5/22/2007

guest post: Kenneth Fearing

Green Light
--Kenneth Fearing

Bought at the drug store, very cheap; and later pawned.
After a while, heard on the street; seen in the park.
Familiar, but not quite recognized.
Followed and taken home and slept with.
Traded or sold. Or lost.

Bought again at the corner drug store,
At the green light, at the patient’s demand, at nine o’clock.
Re-read and memorized and re-wound.
Found unsuitable.
Smashed, put together, and pawned.

Heard on the street, seen in a dream, heard in the park, seen
by the light of day;
Carefully observed one night by a secret agent of the Greek
Hydraulic Mining Commission, in plain clothes, off
duty.
The agent, in broken English, took copious notes.
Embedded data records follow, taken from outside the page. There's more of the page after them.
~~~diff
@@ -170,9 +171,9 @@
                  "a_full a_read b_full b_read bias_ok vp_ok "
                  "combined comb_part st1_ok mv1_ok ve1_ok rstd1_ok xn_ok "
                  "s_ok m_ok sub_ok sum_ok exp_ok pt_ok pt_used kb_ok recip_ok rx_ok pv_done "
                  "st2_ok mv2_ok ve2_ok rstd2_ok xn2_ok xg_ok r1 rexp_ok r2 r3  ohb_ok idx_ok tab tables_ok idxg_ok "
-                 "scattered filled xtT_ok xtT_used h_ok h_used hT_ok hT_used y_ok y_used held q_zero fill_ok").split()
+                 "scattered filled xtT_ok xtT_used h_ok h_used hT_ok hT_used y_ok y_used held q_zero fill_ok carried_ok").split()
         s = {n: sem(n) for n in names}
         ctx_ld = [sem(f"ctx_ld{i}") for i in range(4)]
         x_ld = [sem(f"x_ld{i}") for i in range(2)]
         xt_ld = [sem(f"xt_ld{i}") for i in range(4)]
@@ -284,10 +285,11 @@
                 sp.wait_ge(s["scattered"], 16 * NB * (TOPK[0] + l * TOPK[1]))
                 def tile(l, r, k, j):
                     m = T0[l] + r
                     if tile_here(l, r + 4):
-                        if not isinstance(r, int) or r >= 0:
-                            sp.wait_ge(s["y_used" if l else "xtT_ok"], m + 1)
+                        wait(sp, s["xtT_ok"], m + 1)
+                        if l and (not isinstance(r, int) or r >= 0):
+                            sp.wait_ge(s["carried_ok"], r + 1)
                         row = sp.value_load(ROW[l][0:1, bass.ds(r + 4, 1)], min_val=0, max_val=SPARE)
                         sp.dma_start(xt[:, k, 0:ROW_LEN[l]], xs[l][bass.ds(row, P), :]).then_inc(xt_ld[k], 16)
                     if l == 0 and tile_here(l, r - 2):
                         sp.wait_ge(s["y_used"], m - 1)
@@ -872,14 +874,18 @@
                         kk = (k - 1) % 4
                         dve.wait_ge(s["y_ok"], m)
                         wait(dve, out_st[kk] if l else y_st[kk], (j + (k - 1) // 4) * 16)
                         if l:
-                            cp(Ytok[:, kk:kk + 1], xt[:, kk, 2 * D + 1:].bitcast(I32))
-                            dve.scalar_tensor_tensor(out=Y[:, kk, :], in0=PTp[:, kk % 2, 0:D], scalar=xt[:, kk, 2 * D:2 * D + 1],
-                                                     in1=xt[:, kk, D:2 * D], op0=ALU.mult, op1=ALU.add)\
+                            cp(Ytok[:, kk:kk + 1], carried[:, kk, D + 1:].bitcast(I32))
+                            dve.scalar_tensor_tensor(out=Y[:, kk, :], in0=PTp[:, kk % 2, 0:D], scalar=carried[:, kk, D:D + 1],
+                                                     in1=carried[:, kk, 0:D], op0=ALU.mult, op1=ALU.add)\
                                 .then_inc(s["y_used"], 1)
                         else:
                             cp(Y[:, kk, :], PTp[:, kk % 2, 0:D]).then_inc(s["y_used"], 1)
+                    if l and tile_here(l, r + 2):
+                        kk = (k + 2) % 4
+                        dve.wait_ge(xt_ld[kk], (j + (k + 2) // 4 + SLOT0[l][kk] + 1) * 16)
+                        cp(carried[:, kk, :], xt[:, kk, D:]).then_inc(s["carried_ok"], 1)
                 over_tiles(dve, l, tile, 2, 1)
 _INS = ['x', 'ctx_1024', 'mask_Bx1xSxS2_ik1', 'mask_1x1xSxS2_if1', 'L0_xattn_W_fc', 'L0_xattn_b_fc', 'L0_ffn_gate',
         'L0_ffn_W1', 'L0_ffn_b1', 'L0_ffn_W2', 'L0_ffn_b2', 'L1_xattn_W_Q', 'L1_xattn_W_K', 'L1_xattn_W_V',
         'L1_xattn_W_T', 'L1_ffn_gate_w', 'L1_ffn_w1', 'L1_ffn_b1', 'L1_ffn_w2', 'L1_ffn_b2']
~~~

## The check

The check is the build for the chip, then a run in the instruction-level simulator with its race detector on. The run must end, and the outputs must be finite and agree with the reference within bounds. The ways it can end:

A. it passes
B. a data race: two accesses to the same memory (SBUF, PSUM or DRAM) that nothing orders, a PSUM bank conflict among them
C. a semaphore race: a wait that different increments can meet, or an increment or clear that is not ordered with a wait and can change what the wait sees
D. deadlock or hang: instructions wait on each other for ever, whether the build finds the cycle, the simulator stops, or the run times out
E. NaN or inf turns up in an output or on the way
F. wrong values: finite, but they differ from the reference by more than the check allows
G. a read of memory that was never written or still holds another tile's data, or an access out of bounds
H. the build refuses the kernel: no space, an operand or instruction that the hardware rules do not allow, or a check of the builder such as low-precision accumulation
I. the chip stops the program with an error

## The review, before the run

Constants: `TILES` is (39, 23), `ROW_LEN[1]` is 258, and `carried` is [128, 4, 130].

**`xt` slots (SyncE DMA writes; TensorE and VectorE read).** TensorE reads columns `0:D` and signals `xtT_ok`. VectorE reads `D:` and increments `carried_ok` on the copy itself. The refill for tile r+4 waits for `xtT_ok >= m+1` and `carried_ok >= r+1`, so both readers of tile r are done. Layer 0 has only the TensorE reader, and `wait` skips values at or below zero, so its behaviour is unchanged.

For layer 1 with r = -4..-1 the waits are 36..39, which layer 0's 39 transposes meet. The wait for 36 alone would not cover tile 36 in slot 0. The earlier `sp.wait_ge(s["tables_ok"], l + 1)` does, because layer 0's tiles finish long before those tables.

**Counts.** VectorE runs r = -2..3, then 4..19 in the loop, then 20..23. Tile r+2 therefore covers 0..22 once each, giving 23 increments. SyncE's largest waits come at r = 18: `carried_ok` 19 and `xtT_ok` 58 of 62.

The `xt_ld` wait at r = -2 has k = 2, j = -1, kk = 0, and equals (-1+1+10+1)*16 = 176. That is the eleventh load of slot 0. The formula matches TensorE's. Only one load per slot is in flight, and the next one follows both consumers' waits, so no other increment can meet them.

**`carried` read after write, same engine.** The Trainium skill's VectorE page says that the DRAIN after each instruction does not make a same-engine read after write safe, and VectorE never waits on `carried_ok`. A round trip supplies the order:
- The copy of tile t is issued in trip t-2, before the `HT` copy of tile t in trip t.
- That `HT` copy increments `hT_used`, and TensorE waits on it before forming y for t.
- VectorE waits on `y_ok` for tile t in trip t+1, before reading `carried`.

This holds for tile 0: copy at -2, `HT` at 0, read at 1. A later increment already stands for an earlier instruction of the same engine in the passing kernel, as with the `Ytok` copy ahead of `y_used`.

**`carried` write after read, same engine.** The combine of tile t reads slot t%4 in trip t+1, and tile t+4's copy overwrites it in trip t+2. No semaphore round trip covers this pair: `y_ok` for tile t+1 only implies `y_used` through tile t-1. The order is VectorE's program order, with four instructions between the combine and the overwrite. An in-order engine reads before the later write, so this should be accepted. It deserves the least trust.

Which he
lost.
Strange, and yet not extraordinary.
Sad, but true.

True, or exaggerated, or true;
As it is true that the people laugh and the sparrows fly;
As it is exaggerated that the people change, and the sea stays;
As it is that the people go;
As the lights go on and it is night and it is serious, and just
the same;
As some one dies and it is serious, and the same;
As a girl knows and it is small, and true;
As the corner hardware clerk might know and it is true, and
pointless;
As an old man knows and it is grotesque, but true;
As the people laugh, as the people think, as the people
change,
It is serious and the same, exaggerated or true.

Bought at the drug store down the street
Where the wind blows and the motors go by and it is always
night, or day;
Bought to use as a last resort,
Bought to impress the statuary in the park.
Bought at a cut rate, at the green light, at nine o’clock.
Borrowed or bought. To look well. To ennoble. To prevent
disease. To entertain. To have.
Broken or sold. Or given away. Or used and forgotten. Or
lost.

1 comment:

Kasey Mohammad said...

Fearing is great. He's one of those midcentury poets who don't fit squarely into any movement or school or category--except for the category I just formulated in this sentence, of course.

I highly recommend his novel The Big Clock, which was made into a very good noir film directed by John Farrow in 1948 with Ray Milland, Charles Laughton, Maureen O'Sullivan, and Elsa Lanchester (and then remade in 1987 as the so-so No Way Out starring Kevin Costner and Sean Young).